The lost art of grape pie

Left: Irene Partsch separates the pulp from the skin of a Concord grape in Johnstown, Pennsylvania.Right: Irene Partsch pinches the sides of the pie crust into an 8 inch pan. (Liz Partsch photos)

A deep rich purple with a sweet and sour taste, grape pie is an anomaly to many who have never tried or heard of it. Concord grape pie is saturated in misconceptions when it comes to its lack of popularity in the fruit pie category.

Online forums debate this question and claim “There is too much water in them, it makes the crust soggy and gross,” or “It’s a waste of grapes to not use them for wine.”

In reality, grape pie isn’t as common, perhaps, because of the time-consuming process of making one — but the taste is totally worth it.

History of grape pie. Concord grapes were first propagated from wild seeds in Concord, Massachusetts and quickly became popular after the grape won first place in the Boston Horticulture Society Exhibition in 1853.

In the 1870s, concord grapes started to grow in New York. The Finger Lakes region, which makes up Lake Ontario and Lake Erie, is now known as one of the most common Concord grape-growing regions in the county alongside southwestern Michigan and Washington’s Yakima Valley.

Most notably used for Welch’s grape juice, Concord grapes are also commonly used for jams, wine, candy and soft drinks. 

The Concord grape pie originates back to the 1950s in the Naples, N.Y region and is credited to longtime Naples resident Irene Bouchard. 

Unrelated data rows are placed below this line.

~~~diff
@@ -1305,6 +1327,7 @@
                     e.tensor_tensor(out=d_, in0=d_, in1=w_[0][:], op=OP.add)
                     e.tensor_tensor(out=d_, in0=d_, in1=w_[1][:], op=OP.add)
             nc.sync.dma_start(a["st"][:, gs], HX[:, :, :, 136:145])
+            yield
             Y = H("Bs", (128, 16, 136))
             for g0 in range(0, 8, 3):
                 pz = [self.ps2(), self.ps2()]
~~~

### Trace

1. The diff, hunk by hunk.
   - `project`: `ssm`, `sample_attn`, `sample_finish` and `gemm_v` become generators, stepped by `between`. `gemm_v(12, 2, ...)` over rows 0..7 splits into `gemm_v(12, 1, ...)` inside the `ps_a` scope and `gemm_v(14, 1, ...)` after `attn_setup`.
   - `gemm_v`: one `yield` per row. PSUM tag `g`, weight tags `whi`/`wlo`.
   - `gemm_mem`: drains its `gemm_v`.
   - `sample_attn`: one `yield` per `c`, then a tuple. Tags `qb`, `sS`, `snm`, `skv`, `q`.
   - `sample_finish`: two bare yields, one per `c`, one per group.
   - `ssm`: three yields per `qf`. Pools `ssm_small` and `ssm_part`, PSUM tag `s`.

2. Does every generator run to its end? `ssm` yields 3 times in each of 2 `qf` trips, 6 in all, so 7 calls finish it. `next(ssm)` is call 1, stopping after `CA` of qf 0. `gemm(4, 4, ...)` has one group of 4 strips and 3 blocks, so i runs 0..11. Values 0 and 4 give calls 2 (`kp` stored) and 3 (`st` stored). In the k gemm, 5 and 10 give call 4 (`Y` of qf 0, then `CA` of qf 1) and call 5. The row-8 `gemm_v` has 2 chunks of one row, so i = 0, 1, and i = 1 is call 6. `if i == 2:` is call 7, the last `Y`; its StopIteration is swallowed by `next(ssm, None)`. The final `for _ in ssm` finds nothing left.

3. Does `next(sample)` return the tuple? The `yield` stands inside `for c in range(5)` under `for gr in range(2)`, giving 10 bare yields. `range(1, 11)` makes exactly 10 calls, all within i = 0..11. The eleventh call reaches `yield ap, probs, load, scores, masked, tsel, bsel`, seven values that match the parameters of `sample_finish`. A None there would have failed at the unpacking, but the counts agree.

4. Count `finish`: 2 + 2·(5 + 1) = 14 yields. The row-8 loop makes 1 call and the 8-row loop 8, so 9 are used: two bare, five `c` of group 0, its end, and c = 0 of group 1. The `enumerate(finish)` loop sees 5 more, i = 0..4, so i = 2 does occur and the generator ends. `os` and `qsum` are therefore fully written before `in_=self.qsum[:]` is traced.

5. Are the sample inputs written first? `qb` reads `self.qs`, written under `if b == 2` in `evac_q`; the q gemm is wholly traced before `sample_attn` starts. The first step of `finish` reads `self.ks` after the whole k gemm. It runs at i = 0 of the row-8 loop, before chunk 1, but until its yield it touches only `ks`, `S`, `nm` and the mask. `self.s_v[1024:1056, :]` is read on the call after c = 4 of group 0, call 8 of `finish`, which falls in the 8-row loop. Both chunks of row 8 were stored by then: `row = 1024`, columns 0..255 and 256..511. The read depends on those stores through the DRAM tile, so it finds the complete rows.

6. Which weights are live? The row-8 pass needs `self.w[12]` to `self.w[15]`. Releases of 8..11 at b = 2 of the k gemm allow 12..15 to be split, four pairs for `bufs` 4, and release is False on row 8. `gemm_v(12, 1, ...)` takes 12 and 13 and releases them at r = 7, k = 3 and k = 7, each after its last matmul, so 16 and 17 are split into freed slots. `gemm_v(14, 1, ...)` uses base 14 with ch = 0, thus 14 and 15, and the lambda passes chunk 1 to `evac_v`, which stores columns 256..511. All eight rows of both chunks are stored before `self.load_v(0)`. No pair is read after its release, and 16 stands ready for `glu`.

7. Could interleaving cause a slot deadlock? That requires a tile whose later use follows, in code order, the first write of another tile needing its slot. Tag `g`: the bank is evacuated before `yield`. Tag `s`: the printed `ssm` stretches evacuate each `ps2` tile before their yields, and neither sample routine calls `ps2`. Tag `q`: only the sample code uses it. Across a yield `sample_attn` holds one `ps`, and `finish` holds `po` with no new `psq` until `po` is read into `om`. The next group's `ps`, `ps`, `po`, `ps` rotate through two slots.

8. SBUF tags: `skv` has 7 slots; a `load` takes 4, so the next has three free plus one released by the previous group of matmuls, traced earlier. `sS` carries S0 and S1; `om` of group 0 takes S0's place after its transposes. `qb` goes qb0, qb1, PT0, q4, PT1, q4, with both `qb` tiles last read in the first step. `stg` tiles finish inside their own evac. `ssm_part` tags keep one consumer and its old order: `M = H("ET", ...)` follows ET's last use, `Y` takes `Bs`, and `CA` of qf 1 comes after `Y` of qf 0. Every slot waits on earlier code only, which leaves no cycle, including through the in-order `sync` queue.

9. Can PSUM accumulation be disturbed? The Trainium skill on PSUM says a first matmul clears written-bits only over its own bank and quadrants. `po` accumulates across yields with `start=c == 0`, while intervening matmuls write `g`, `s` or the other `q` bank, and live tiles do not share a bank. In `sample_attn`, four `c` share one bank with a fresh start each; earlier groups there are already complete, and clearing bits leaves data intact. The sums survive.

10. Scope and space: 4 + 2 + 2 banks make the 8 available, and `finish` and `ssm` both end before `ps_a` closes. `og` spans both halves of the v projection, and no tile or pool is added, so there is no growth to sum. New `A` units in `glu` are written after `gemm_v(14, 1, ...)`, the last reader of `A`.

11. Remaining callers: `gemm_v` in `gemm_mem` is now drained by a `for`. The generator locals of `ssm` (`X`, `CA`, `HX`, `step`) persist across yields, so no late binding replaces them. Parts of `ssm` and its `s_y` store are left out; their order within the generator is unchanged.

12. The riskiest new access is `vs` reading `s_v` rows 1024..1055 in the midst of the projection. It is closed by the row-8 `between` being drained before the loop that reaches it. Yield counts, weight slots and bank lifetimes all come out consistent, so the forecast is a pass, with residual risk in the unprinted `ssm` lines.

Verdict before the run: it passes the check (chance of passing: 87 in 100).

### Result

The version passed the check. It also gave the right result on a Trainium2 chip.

The grape pie has since grown in popularity with help from the annual Naples Grape Festival, which sells an estimated 20,000 grape pies every year. The festival also hosts an annual World’s Greatest Grape Pie Contest to prompt healthy competition and a Grape Pie Baking Workshop to educate those interested in learning the art form.

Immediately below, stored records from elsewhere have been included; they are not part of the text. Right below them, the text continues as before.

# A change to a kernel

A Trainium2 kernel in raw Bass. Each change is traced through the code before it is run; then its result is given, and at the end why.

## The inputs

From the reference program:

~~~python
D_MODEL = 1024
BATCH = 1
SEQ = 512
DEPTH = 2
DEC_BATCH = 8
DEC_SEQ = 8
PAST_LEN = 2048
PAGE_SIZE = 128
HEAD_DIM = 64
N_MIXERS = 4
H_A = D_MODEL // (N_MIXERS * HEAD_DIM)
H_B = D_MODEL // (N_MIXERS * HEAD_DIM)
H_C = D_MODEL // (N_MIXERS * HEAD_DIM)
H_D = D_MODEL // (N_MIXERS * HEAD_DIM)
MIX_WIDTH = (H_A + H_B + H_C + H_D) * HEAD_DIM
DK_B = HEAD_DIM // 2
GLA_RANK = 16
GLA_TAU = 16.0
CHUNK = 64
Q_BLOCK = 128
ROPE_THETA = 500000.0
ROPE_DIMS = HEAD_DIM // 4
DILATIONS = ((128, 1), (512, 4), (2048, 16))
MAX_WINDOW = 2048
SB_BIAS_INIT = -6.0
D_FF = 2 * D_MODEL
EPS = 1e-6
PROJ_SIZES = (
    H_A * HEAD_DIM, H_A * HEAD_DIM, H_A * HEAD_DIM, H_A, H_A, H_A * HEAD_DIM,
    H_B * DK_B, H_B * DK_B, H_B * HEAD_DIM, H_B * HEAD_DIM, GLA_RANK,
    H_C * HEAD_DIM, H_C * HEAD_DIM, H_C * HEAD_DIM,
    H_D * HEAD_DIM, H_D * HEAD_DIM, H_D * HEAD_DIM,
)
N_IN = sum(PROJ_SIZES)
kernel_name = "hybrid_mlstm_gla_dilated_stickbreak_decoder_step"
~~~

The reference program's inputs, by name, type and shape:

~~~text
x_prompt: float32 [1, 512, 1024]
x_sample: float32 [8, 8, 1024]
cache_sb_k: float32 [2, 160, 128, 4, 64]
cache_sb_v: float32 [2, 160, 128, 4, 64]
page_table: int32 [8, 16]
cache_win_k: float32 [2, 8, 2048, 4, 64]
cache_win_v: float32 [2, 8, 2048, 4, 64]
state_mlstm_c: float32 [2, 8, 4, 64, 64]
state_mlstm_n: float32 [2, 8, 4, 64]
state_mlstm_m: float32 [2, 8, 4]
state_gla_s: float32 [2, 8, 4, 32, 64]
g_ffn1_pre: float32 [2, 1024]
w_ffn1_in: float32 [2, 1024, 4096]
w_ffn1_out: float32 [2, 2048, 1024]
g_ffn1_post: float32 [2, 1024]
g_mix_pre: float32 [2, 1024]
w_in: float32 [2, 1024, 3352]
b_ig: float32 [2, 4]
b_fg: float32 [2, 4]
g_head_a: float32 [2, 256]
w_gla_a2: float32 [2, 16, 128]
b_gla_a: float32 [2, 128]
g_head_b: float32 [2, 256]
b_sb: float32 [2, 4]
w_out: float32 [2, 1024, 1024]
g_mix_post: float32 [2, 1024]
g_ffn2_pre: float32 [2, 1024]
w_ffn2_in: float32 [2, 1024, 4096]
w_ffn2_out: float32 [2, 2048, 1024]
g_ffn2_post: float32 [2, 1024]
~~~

How to make grape pie. My interest in making Concord grape pie stemmed back to a conversation I had with my grandmother a few weeks ago when talking about Concord grapes. 

Since I was a little girl, I can vividly remember plucking Concord grapes from my grandparent’s grapevine and popping them into my mouth, savoring their sweet, yet slightly sour taste. Always, the taste reminded me of Welch’s grape juice, even though it really should be the other way around.

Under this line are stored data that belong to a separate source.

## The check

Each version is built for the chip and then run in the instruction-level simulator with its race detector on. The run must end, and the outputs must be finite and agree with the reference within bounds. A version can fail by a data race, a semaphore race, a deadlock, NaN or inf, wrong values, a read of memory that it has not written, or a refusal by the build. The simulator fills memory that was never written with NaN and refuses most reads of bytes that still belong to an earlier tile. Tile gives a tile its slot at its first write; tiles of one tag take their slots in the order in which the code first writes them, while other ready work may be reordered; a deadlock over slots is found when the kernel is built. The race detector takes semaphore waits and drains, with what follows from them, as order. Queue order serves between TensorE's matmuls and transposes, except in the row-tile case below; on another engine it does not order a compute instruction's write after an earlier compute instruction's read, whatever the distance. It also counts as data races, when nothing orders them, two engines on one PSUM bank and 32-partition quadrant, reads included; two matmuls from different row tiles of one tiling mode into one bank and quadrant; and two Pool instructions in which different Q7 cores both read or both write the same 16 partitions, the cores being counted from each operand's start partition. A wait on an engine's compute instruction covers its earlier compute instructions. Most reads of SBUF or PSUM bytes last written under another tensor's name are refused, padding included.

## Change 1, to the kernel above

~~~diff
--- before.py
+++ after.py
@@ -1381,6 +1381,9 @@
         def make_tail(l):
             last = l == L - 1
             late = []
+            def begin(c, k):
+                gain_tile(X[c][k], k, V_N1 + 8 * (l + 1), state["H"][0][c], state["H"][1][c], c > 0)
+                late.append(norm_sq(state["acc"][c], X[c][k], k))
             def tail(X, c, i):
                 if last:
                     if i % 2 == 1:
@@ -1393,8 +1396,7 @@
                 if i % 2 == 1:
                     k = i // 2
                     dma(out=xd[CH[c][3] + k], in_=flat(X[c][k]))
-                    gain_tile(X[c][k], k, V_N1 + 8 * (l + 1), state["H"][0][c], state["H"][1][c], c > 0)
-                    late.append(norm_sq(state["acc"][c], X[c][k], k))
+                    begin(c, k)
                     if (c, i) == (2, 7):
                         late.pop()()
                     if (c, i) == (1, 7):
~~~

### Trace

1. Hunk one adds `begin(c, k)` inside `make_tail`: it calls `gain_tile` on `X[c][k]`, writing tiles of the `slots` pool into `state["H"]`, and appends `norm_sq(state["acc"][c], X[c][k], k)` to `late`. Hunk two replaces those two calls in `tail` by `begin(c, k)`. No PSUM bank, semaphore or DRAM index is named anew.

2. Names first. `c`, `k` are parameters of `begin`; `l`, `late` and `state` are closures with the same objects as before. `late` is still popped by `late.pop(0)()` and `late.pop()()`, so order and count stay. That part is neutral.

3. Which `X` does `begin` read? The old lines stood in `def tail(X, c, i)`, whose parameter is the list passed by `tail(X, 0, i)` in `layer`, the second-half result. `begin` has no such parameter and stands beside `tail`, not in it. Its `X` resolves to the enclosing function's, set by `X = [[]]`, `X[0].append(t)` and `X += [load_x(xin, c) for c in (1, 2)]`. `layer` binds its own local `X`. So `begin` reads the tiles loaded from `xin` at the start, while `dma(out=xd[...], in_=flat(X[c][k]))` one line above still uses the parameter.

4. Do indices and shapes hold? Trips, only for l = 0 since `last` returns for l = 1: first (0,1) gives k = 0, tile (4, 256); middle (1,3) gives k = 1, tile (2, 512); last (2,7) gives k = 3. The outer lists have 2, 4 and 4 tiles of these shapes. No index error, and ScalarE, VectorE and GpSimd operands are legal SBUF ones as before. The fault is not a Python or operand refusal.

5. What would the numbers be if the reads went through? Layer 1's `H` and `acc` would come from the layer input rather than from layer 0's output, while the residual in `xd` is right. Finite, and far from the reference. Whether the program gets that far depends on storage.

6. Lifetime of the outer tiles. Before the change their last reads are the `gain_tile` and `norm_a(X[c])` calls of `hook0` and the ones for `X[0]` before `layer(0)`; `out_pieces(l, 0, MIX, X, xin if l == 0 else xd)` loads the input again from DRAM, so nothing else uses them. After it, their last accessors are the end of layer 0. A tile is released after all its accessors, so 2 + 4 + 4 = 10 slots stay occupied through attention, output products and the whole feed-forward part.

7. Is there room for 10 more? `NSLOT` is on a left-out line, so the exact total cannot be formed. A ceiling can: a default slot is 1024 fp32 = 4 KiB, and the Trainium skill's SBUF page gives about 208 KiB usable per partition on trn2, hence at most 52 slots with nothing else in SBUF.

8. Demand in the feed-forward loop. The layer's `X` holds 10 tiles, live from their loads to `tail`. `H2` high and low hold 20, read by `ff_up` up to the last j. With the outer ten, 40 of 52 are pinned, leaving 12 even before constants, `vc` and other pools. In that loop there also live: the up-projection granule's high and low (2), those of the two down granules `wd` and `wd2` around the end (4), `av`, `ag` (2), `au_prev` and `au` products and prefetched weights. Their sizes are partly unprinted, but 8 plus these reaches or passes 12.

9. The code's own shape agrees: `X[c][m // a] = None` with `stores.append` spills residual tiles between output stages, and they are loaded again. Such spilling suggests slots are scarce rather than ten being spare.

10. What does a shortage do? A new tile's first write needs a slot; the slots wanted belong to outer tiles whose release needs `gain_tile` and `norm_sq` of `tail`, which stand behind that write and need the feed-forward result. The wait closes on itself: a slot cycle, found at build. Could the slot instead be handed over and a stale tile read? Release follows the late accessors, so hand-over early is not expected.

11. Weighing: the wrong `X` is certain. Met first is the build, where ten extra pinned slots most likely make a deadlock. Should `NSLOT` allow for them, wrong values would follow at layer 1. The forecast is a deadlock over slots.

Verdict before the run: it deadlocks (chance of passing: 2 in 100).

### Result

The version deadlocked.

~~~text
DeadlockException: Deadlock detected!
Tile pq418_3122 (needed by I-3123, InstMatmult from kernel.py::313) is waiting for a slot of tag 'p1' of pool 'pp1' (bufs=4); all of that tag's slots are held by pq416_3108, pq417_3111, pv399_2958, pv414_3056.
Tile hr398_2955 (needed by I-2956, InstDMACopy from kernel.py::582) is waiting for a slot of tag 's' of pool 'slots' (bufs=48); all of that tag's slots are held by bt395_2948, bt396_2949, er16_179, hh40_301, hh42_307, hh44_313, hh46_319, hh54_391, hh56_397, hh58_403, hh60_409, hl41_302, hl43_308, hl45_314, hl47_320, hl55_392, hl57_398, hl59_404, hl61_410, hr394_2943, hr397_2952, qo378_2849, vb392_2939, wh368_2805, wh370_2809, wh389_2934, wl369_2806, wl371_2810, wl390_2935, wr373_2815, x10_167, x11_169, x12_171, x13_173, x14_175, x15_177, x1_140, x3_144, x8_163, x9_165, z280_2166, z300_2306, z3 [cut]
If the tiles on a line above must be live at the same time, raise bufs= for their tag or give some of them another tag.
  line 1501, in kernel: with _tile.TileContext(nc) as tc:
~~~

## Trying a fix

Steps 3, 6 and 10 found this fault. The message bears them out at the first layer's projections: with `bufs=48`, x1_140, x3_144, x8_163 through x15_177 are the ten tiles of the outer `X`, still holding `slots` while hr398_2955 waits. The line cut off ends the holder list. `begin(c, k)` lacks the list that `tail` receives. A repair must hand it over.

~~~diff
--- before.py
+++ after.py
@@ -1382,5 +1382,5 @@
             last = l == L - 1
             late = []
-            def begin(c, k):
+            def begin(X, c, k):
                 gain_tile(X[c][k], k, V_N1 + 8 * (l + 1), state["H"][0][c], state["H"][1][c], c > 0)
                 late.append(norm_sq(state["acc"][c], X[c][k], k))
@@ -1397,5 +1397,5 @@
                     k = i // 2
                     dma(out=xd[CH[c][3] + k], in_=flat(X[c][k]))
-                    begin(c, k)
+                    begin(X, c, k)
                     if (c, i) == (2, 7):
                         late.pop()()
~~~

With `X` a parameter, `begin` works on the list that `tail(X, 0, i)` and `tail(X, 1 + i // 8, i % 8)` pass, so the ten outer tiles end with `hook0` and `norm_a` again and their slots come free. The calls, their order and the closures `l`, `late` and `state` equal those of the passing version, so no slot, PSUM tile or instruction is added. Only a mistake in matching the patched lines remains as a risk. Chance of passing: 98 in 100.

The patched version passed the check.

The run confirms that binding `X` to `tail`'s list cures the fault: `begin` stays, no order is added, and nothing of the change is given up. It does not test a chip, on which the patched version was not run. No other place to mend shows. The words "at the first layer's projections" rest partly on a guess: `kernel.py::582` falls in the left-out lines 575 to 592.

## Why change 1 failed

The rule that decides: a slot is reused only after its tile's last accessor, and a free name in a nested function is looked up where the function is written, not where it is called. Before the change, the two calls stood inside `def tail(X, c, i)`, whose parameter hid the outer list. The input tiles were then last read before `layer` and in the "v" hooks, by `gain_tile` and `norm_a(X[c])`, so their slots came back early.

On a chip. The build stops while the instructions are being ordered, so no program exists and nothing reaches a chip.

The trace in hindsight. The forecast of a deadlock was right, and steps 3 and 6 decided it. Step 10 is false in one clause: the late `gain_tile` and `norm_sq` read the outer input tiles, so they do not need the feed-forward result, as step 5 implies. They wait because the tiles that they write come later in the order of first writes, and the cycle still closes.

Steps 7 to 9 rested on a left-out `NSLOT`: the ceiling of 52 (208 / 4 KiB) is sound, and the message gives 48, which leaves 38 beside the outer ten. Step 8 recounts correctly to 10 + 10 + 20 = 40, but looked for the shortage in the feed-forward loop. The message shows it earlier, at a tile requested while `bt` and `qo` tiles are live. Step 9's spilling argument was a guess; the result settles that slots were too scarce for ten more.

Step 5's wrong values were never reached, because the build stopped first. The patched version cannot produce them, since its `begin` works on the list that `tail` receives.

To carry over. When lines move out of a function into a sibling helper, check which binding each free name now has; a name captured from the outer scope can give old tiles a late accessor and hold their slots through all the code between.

During our conversation, my grandmother brought up the old grapevine in her backyard and how she used to make an assortment of products from jam to juice to, above all, grape pie.

Perplexed by the idea of a grape pie, I decided to take a quick trip up to my grandmother’s house to see if the old grapevine still had some grapes left to give. 

Doubtful from the lack of upkeep to the vine over the years, I was surprised to find the vine loaded with an abundance of concord grapes — the perfect amount and more to make many grape pies. 

Homemade Concord grape pie made from Concord grapes picked fresh from the vine in Johnstown, Pennsylvania. (Liz Partsch photo)

Grape pie filling:

2 ½ cups Concord grapes

¾ cups sugar

3 Tbsp. flour

Make sure you have fresh Concord grapes, whether it be from a vine in your backyard or grapes from a farmers market or grocery store. Preheat the oven to 400 degrees.

Concord grapes are known as “slip-skin grapes” because the skin is easily separated from the pulp. It is now that you will be able to put the “slip-skin grapes” into action.  Begin by preparing three bowls: one that contains your concord grapes, another bowl for the pulp and another for the skin. Take a concord grape and lightly pinch the skin until it separates from the pulp. Place the skin in one bowl and the pulp in another. 

Once all of the skin and pulp are separated, place the pulp in a pot and boil it on low on the stove. Be sure to occasionally stir the pot and watch for the pulp to dissolve into liquid. Once the pulp looks mostly liquid, remove it from heat and set aside.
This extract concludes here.